Discussion in 'Rants, Musings and Ideas' started by GS9, Oct 8, 2008.

  1. GS9

    GS9 The Lost Boy

    Warning may trigger










    I'm in a house where my room mate is treated like a fucking king while im treated like a prisoner..

    At times i really think im nothing as a person

    My room mate gets cigs, weed, Money, drives the other room mates truck, drinks, and does nothing around the house, and acts like a fucking asshole

    not shit!!!!

    While i clean, wash dishes, and i am very repectful,
    i have to ask my mom who went threw a divorce and has no money, i have to ask her or pan handle for money for cigs, im forced to walk everywhere, in fact i walked 34 miles...

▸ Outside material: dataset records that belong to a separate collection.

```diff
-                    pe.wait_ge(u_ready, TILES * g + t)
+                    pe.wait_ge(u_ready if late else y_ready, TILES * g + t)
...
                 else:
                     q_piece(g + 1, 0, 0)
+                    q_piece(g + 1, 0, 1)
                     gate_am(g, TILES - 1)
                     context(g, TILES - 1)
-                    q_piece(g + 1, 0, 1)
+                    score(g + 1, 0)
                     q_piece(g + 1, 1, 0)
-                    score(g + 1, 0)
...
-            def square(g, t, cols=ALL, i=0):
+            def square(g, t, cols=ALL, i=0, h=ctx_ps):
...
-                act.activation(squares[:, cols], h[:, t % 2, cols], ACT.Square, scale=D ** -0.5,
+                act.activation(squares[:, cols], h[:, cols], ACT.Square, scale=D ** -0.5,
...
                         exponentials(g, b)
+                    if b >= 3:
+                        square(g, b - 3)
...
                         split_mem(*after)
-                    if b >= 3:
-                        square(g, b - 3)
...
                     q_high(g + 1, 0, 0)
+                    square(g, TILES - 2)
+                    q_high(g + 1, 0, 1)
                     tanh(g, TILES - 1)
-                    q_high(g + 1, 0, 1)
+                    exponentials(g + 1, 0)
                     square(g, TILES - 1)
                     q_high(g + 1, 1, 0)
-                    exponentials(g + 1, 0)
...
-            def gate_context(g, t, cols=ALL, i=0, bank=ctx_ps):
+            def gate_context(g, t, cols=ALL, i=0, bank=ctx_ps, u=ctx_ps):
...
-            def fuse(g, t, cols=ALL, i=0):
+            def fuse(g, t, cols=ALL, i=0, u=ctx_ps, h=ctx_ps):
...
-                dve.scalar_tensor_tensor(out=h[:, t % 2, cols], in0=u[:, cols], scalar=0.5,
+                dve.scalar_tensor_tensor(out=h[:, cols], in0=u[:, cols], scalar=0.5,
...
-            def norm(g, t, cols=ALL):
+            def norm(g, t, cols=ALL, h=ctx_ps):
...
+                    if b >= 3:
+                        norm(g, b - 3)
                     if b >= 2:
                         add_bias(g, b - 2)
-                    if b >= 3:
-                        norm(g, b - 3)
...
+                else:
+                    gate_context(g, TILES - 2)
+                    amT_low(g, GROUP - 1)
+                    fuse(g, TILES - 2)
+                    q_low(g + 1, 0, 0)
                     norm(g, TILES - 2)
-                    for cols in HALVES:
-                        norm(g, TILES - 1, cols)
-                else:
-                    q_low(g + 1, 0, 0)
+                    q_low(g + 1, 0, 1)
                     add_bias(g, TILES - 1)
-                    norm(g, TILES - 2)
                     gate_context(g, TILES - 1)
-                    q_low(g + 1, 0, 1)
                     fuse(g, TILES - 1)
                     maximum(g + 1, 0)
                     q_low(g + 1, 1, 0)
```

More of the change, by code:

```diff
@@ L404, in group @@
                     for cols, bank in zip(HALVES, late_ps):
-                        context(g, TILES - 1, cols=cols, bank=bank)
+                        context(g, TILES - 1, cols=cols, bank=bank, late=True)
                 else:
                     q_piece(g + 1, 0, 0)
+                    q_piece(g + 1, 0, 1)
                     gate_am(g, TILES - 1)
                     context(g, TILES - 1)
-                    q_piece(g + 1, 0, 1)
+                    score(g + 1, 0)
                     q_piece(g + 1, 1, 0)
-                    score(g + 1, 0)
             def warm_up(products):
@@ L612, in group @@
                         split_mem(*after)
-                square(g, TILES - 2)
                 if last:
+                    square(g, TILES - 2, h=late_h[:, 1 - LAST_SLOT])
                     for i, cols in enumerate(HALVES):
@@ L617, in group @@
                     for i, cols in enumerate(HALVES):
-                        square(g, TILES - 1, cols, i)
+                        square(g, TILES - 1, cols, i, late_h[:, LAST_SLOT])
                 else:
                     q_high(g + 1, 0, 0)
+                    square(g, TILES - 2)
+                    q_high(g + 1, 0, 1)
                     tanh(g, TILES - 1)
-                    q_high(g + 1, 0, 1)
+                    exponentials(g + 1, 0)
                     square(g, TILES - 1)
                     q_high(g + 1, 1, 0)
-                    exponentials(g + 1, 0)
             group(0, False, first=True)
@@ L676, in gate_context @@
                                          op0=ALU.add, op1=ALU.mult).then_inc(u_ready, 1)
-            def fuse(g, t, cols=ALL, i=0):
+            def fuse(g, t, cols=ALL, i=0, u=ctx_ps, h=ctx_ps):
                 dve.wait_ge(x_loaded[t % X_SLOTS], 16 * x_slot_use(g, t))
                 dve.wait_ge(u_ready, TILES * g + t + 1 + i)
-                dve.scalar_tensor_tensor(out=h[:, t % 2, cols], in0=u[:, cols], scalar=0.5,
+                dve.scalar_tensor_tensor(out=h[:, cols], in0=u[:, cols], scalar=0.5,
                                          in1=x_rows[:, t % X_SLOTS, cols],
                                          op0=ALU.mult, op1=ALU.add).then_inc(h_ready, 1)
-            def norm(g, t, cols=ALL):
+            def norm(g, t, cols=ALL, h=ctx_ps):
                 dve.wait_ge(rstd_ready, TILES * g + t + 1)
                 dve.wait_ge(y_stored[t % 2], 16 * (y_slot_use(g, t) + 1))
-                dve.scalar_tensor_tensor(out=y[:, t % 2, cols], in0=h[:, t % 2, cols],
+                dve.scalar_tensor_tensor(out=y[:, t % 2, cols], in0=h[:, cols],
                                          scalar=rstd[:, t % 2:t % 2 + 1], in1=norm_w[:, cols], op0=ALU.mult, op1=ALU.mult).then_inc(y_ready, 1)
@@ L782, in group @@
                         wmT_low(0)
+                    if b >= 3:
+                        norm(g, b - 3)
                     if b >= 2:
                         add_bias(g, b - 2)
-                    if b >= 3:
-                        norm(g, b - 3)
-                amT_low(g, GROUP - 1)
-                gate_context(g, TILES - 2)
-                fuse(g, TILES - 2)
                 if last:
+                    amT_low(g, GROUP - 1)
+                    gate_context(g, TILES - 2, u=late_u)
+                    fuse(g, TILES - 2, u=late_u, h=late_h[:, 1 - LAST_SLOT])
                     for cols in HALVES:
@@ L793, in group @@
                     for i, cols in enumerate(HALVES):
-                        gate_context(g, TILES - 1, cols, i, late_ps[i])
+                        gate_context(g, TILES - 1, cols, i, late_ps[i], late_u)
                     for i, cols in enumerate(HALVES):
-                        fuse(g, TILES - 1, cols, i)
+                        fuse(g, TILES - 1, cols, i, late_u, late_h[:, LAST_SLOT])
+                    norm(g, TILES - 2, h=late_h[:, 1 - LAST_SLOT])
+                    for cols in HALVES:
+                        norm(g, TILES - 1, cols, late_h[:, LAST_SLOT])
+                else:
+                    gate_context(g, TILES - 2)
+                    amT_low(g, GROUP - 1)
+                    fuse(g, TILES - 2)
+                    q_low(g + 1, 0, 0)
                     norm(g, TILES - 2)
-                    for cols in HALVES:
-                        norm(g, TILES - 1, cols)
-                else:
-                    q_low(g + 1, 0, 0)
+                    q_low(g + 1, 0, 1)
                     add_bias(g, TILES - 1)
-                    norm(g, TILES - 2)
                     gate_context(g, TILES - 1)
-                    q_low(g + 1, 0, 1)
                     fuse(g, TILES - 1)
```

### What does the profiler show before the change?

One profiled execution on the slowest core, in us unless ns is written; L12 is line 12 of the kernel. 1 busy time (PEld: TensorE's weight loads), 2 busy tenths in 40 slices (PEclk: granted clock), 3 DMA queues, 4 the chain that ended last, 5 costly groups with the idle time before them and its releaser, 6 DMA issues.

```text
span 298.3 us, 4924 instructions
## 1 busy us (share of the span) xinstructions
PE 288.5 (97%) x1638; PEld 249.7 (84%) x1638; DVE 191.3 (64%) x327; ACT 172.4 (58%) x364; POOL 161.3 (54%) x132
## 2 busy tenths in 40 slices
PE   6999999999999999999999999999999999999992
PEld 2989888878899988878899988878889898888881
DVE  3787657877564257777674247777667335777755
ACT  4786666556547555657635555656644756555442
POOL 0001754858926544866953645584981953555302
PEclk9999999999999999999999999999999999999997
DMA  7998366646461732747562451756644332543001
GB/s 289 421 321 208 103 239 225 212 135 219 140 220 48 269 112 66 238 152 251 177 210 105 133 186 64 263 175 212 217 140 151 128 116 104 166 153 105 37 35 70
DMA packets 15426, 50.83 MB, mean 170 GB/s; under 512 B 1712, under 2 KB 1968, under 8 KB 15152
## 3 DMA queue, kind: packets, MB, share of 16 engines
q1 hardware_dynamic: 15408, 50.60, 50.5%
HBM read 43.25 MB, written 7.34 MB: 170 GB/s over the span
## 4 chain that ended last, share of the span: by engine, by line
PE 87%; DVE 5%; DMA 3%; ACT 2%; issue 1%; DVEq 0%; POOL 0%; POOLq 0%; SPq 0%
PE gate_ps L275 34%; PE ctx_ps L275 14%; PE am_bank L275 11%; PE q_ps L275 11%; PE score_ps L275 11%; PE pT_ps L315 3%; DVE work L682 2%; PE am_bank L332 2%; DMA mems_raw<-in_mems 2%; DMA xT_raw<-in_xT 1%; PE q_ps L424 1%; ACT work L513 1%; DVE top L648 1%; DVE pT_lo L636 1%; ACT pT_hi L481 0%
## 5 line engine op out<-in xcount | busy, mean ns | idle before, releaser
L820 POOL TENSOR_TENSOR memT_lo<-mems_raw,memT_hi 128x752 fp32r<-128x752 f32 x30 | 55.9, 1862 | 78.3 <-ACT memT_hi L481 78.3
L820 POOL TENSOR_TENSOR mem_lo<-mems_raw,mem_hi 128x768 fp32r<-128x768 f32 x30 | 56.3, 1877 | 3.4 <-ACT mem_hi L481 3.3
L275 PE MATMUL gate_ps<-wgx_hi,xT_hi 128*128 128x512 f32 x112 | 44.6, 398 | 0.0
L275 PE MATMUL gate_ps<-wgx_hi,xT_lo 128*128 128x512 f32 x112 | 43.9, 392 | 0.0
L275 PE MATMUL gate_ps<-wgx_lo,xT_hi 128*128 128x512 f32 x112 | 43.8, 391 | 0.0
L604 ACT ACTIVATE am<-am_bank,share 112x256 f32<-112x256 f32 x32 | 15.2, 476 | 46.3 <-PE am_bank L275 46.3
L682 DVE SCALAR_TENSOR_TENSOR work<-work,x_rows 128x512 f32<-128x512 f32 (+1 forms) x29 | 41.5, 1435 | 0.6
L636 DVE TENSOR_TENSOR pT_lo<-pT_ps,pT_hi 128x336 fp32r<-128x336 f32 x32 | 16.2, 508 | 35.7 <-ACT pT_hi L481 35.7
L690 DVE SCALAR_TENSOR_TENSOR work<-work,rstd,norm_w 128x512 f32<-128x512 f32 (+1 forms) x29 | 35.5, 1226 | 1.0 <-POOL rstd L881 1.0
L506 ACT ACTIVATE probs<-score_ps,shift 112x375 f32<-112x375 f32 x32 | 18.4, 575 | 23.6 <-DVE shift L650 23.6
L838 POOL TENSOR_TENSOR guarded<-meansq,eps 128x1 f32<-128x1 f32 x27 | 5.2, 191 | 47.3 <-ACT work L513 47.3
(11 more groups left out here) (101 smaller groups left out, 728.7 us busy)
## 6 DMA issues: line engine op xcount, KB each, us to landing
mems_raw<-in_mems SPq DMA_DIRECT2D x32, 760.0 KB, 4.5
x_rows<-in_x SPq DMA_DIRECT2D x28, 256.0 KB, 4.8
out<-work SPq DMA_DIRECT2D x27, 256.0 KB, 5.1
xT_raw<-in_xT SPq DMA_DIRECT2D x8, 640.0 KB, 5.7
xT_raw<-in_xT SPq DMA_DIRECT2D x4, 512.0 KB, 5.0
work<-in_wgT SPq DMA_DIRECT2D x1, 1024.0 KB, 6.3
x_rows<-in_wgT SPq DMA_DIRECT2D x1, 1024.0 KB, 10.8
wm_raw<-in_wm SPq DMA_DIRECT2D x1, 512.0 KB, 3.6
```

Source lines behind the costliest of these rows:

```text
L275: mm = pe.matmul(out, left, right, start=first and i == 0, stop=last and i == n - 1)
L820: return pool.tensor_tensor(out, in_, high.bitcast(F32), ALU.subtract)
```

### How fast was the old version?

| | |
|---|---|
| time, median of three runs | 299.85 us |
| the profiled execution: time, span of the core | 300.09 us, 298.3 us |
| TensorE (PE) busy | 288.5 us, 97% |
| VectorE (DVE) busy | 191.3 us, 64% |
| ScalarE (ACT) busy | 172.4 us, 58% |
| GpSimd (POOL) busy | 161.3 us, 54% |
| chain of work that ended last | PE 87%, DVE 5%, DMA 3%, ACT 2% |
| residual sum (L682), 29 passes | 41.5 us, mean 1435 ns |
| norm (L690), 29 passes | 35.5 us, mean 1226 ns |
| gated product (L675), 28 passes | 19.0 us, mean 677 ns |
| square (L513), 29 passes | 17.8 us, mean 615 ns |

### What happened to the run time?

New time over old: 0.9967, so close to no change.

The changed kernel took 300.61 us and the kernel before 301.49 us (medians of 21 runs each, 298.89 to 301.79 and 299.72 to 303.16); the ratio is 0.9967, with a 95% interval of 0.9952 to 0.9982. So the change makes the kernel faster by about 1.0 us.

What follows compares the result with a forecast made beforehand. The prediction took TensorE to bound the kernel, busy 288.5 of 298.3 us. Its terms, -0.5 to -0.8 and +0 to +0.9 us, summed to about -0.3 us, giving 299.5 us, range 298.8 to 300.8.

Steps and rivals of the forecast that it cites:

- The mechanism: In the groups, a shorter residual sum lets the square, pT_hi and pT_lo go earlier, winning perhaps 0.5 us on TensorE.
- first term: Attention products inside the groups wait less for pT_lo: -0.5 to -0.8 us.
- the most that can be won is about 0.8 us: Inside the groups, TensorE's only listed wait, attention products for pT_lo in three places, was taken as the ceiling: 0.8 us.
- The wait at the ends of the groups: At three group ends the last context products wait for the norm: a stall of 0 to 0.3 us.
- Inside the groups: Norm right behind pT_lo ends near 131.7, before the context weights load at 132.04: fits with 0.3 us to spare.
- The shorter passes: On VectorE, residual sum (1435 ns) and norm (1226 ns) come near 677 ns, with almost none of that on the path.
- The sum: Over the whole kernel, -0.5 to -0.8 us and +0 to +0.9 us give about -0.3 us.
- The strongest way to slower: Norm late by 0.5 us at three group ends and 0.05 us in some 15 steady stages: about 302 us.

    I'm near a damn nervous break down and i havent had a cig today

    And if he pulls a asshole move like he did just 5mins ago im gonna Fucking kill him

    I'm tried of being treated like shit and over looking it
    I'm tried of being the nice guy, it only brought me more pain,

    I dont know how much more mental stress i can handle

    I'm starting to feel as though im losing my FUCKING mind

    im becoming a nazi for the simple fact that i want to feel wanted, and if i become one i will have a family

    Fuck both my fucking room mates, i my room mate corey who says he is going into the army which i doubt he loves free loading off jeff!! But if he does i hope he gets taken prisoner and beheaded with a dull blade and then pissed and shit on and then they light his body on fire and then put his body in a car, crush the car, then blow up the crushed car!!!!!!!!!!!!!!!!!!!1

    I'm so tired of his petty ass bull shit

    And not only that he has been talking shit about me to people and making alot of people hate me,

    I'm very pissed off and if he does anything, i dont know if i can resist fucking stabbing his face

    Im tired of not being equal?

    What did corey do to be better treated than me??!??!?!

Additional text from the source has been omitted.